Immunotherapy is a leap forward even when compared with targeted therapy, he added, because it can benefit more patients. The results so far suggest that in an unselected population of patients with NSCLC, about 20% will see tumor shrinkage, but about 20% will have stable disease, so the overall clinical benefit is seen in about 40% of patients.

In addition, the responses are long-lasting, whereas a big drawback with the targeted therapies is that the tumor becomes resistant, often within 6 months or so.

"We have been treating lung cancer patients with nivolumab and drugs like it since 2010, and we [have seen] patients since then who are still in remission 5 years later," Dr Creelan said. "The durability of these responses is astounding," he told Medscape Medical News. These patients were participating in early clinical trials and took nivolumab for 2 years only, and yet they remain in remission even though they are no longer taking the drug. "It has really changed the way we talk to our patients about their expectations," he added.

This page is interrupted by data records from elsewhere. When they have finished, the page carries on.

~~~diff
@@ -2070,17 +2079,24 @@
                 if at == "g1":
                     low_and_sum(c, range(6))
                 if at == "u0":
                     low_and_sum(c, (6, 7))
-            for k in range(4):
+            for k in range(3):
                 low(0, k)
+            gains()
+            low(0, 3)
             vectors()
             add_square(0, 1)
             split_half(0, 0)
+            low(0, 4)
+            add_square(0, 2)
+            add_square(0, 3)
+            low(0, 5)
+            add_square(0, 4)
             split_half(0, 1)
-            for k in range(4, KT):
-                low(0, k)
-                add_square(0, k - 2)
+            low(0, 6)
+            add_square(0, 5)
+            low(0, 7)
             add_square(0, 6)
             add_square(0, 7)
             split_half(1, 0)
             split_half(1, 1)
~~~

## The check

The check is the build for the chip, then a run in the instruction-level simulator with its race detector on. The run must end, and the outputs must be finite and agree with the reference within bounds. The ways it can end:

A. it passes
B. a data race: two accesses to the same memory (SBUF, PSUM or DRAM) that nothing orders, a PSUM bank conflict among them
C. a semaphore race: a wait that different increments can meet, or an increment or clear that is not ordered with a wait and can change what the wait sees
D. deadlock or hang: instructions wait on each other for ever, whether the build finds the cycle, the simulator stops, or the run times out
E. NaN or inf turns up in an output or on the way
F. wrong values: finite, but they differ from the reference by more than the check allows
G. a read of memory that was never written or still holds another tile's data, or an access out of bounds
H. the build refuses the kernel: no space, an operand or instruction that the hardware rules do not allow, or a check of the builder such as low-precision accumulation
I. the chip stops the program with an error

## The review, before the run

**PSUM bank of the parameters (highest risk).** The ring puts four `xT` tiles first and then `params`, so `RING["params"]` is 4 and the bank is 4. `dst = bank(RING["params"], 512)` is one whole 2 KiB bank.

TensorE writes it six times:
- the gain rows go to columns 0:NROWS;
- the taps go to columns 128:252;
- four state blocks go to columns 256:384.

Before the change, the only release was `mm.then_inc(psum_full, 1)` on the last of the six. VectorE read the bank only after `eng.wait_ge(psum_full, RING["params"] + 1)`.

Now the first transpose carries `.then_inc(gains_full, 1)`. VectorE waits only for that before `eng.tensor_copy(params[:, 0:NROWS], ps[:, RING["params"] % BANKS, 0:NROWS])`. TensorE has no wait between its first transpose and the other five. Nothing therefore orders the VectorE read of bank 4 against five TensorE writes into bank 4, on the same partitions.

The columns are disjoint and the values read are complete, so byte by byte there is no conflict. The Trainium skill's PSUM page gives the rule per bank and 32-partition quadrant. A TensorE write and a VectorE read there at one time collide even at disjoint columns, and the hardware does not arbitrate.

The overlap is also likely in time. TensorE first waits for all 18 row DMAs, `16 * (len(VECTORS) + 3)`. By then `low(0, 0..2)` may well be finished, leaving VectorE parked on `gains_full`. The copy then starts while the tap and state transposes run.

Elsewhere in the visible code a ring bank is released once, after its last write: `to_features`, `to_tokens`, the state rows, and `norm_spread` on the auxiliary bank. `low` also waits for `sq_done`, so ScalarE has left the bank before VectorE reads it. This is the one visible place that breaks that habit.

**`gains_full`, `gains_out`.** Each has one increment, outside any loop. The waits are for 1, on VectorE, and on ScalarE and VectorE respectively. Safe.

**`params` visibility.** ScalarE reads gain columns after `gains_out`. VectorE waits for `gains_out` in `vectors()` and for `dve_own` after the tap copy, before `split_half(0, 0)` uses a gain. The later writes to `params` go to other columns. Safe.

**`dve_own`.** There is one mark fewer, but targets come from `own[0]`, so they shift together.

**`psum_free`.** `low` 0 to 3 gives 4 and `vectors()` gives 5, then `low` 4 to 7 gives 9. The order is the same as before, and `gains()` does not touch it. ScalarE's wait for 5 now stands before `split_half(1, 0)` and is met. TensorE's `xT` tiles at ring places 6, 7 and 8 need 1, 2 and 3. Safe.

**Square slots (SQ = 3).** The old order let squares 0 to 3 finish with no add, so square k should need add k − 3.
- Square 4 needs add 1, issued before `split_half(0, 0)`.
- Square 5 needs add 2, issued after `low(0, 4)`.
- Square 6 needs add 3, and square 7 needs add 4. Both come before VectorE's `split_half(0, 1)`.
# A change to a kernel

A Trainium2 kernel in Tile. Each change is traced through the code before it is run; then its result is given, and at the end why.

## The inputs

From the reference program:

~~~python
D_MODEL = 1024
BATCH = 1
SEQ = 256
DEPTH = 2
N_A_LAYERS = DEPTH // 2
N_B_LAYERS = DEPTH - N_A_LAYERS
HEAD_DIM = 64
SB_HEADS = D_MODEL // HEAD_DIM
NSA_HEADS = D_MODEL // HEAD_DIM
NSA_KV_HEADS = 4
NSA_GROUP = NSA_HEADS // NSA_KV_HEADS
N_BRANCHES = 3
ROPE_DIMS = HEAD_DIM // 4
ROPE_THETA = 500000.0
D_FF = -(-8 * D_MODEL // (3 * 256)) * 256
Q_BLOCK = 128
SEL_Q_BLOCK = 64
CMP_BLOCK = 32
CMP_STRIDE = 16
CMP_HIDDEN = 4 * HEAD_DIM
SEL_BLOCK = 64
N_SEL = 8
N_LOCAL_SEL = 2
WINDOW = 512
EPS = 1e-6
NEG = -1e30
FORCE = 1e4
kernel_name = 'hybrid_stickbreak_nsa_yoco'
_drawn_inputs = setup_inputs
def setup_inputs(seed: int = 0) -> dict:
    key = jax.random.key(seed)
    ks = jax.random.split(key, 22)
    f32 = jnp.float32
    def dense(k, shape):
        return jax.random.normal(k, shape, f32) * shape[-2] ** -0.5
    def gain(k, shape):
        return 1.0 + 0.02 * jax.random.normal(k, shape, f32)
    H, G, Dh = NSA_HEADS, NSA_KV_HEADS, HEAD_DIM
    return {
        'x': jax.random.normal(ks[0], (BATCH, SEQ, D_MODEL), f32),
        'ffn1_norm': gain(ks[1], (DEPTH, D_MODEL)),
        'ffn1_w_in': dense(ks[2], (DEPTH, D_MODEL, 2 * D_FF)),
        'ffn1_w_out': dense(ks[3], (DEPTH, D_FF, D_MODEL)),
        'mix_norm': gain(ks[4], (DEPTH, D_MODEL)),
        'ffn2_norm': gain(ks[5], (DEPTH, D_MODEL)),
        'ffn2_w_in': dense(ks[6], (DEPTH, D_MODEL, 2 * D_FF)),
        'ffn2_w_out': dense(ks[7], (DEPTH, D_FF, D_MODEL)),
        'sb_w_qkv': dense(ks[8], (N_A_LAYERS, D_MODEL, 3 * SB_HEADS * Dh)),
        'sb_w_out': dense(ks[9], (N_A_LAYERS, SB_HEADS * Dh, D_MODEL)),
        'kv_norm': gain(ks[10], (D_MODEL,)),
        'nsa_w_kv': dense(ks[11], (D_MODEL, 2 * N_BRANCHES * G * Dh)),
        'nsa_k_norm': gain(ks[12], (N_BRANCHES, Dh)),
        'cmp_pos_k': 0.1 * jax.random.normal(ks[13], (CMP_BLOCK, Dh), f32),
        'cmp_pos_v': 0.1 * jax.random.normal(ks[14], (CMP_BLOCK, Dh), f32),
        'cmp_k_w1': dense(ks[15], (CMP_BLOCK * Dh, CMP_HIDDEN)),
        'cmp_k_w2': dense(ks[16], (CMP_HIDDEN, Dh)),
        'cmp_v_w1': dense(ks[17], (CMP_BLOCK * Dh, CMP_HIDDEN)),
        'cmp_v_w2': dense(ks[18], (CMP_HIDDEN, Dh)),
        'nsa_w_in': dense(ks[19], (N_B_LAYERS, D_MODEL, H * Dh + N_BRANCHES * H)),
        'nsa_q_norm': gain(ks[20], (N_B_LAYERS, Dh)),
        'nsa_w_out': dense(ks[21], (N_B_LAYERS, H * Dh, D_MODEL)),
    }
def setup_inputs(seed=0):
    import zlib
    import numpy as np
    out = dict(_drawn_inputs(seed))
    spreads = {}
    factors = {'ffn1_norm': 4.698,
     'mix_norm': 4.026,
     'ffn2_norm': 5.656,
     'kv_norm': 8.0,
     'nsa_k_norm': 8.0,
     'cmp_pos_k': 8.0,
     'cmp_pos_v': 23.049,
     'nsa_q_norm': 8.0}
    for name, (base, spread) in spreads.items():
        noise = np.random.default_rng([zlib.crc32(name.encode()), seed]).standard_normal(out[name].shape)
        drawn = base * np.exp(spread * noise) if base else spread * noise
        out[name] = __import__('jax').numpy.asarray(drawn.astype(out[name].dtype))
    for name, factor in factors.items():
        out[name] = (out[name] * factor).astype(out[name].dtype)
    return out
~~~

It has really changed the way we talk to our patients about their expectations. Dr Ben Creelan

Docetaxel is the gold standard in second-line treatment of lung cancer, having been approved for that indication in 1999, and nothing has ever beaten it in NSCLC until nivolumab, he said.

And nivuolumab has now done it twice, in two separate phase 3 studies, in both squamous and nonsquamous subtypes of NSCLC.

Nivolumab is also much better tolerated than chemotherapy, he added. "Docetaxel can cause alopecia, nail problems, diarrhea, neuropathy, neutropenia, and fatigue, whereas nivolumab has comparatively fewer side effects," Dr Creelan said.

Patients can get on with their lives and can return to work, and they say they feel and look like normal human beings, he commented. "They aren't defined by their disease anymore as much."

"And the attractive thing is, that they are doing this themselves," he added. Their immune system is holding the tumor in check, having been reset by the immunotherapy.

The CheckMate studies were funded by Bristol-Myers Squibb. Dr Paz-Ares reports receiving honoraria from Roche/Genentech, Lilly, Pfizer, Boehringer Ingelheim, Clovis Oncology, Bristol-Myers Squibb, and MSD. Some coauthors are company employees. Dr Creelan reports receiving research funding from Boehringer Ingelheim and serving as a speaker for Bristol-Myers Squibb.

American Society of Clinical Oncology (ASCO) 2015 Annual Meeting: Abstract LBA109, presented May 30, 2015; abstract 8009, presented May 31, 2015.